Improving Care After Inherited Cancer Testing
Purpose
The IMPACT Study seeks to refine and evaluate the effectiveness of interventions on improving guideline-adherent cancer risk management (CRM) and family communication (FC) of genetic test results for individuals with a documented pathogenic/likely pathogenic (P/LP) variant, and FC of family cancer history for individuals with a variant of uncertain significance (VUS) in an inherited cancer gene.
Conditions
- Inherited Cancer Syndrome
- Prostate Cancer
- Colorectal Cancer
- Endometrial Cancer
- Breast Cancer
Eligibility
- Eligible Ages
- Over 18 Years
- Eligible Genders
- All
- Accepts Healthy Volunteers
- Yes
Criteria
Randomized Controlled Trial Eligibility: All trial participants will be autonomous adults
who are capable of participating in the study
Inclusion Criteria:
- English-speaking men and women aged 18 years or older
- Not adopted (i.e., have information about their biological relatives)
- Have access to internet and a computer, tablet, or smartphone
- Documented pathogenic/likely pathogenic variant in an inherited cancer gene that has
CRM guidelines listed in the National Comprehensive Cancer Network (NCCN)
Genetic/Familial Panel focused on Breast, Ovarian, and Pancreatic or Colorectal
cancers
- Must meet at least one of the following criteria:
- Intervention A (GeneSHARE) criteria: Have at least one at-risk adult, living
relative who either:
- has not been told about the genetic test result by the participant
- has not had their own genetic testing
- Intervention B (LivingLabReport) criteria: Are non-adherent (i.e., either
undertreatment or overtreatment) to at least one of the current NCCN CRM
guidelines or if currently adherent, require ongoing cancer screening
VUS Pilot Study Eligibility: All VUS pilot study participants will be autonomous adults
who are capable of participating in the study. Eligibility criteria include:
- English-speaking men and women aged 18 years or older
- Not adopted (i.e., have information about their biological relatives)
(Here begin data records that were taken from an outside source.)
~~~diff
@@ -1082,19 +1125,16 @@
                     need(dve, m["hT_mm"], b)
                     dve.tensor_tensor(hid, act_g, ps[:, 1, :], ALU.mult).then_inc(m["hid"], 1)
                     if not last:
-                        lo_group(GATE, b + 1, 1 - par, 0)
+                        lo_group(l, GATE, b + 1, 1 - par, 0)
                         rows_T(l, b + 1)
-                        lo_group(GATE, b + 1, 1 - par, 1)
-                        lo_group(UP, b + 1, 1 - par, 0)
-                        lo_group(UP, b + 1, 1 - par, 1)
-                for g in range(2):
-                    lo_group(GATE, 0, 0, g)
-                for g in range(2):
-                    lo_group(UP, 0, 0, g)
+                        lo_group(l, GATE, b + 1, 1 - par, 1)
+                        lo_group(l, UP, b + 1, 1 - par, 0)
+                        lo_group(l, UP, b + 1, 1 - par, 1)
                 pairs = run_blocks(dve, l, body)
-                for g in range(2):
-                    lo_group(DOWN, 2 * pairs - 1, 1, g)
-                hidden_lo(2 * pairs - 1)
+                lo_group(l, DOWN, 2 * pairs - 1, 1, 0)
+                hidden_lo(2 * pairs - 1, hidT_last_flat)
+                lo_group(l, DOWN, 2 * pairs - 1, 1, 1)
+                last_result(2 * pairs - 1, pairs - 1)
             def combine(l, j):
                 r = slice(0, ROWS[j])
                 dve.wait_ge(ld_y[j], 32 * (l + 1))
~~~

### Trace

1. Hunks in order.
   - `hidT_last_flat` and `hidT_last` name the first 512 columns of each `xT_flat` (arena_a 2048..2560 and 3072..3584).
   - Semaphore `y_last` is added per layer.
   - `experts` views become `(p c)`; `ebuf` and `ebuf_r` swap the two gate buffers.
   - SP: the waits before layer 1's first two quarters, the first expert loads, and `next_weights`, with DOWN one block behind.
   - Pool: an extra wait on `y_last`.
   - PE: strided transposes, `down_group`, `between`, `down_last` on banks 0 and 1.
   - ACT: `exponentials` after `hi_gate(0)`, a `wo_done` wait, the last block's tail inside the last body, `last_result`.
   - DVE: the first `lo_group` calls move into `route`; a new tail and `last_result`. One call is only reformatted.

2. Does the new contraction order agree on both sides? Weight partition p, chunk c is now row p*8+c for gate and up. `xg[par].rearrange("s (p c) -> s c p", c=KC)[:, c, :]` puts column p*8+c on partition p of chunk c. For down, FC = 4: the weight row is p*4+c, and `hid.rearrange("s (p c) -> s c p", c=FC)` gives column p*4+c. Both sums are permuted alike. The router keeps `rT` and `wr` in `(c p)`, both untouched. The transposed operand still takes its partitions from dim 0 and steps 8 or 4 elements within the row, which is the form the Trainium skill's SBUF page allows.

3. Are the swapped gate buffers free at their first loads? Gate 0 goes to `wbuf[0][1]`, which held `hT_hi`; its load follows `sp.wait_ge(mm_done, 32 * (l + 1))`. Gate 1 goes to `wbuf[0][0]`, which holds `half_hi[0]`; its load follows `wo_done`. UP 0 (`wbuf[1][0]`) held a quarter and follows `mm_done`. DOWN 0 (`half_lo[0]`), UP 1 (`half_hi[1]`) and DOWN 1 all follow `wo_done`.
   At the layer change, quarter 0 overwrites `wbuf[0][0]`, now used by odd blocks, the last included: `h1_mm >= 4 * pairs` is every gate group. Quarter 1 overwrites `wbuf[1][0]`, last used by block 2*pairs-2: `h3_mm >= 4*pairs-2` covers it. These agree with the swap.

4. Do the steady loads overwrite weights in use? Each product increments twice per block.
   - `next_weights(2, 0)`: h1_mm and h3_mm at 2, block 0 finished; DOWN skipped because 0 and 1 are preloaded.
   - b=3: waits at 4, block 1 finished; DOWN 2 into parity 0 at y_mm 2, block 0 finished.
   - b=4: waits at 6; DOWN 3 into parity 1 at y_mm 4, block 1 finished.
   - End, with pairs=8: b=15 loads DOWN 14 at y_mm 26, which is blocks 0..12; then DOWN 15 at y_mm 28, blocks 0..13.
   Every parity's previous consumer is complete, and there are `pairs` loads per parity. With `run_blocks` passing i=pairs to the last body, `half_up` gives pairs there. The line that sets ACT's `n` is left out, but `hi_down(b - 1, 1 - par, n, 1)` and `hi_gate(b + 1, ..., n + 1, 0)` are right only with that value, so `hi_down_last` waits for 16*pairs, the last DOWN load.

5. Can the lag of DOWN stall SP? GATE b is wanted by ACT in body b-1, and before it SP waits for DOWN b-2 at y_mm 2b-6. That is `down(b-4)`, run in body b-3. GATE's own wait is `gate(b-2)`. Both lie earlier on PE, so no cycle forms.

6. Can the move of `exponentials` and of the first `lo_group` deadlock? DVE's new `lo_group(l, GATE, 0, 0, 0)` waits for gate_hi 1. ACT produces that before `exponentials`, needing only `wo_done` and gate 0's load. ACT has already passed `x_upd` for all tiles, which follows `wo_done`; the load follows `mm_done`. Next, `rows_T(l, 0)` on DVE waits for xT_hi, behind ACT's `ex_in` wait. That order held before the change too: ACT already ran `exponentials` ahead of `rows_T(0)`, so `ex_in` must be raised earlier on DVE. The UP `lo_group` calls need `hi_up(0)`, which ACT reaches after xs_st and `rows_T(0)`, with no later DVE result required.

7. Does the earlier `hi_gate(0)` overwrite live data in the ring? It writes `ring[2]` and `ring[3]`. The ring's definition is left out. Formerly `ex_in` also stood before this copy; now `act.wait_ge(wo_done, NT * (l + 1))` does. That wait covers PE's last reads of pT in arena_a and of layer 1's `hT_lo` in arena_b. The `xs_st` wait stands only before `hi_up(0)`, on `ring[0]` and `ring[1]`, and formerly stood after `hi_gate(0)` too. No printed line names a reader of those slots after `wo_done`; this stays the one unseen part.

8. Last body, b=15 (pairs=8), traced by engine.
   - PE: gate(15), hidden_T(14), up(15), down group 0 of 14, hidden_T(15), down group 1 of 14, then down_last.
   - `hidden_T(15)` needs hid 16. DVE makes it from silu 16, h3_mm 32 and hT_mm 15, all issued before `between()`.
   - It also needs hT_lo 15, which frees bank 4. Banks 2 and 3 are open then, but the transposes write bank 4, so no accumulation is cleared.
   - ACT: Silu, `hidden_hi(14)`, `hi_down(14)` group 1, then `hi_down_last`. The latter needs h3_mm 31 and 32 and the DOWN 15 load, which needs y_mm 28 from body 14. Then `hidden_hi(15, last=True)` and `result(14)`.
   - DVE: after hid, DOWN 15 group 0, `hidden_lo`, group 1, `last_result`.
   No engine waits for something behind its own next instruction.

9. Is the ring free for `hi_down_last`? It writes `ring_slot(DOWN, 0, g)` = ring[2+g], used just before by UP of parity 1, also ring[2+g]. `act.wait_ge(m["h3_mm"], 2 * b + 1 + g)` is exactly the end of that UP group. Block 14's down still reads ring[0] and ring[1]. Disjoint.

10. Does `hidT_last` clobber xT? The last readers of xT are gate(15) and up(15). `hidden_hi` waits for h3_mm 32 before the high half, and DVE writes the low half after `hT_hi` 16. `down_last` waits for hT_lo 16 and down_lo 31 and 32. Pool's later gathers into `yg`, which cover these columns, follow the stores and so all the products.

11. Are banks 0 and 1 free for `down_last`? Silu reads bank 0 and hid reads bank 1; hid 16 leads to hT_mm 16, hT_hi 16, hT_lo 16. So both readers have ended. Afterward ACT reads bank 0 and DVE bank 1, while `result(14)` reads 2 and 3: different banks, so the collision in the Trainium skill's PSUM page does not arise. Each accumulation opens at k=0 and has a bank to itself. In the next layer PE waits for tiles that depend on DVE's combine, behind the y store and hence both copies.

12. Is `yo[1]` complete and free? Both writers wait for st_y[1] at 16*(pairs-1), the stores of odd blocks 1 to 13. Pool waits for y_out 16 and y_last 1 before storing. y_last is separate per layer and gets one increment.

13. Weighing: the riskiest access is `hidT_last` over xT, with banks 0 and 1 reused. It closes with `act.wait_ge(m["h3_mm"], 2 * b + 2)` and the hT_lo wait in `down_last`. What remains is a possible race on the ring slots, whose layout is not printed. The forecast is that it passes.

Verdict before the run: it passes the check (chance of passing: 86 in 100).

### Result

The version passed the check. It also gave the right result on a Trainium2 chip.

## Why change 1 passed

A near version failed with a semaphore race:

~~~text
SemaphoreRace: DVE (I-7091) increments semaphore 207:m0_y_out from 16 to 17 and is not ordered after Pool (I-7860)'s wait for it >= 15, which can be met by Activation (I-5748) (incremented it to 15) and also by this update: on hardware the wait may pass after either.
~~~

- Have access to internet and a computer, tablet, or smartphone
- Documented VUS in an inherited cancer gene
Study Design
- Phase
- N/A
- Study Type
- Interventional
- Allocation
- Randomized
- Intervention Model
- Parallel Assignment
- Primary Purpose
- Prevention
- Masking
- None (Open Label)
Arm Groups
Arm | Description | Assigned Intervention |
---|---|---|
Experimental GeneSHARE |
Access to GeneSHARE, a web-based toolkit including interactive and narrative components to enhance FC of genetic test results. |
|
Experimental LivingLabReport |
Access to LivingLabReport, a website containing multiple resources including a summary of the patient's genetic test results, condition-specific information, recommended CRM, and information on accessing CRM services. |
|
Active Comparator Standard-of-care |
Receive standard-of-care from their treating healthcare provider. |
|
Experimental Variants of Uncertain Significance (VUS) Pilot Study |
Participants are provided access to VUS educational resources including video and written education and assistance for speaking with family members. |
|
Recruiting Locations
Nashville, Tennessee 37212
Anne Weidner, MPH
615-875-2444
More Details
- Status
- Recruiting
- Sponsor
- Vanderbilt-Ingram Cancer Center
Detailed Description
Through recruitment of a racially, geographically, and socioeconomically diverse sample of patients, we will achieve the following aims: 1. Evaluate factors associated with access to genetic risk assessment, counseling, and testing services. 2. Conduct a randomized controlled trial to assess the effectiveness of interventions on improving guideline-adherent CRM and FC of genetic test results among individuals with a P/LP variant in an inherited cancer gene. 3. Conduct a pilot study to assess the effectiveness of an intervention on improving FC of family cancer history among individuals with a VUS in an inherited cancer gene. 4. Create and pilot an adaptive intervention to tailor resources to promote CRM and FC. 5. Document and compare multiple implementation outcomes across the different interventions to maximize their effectiveness and improve reach to underserved populations.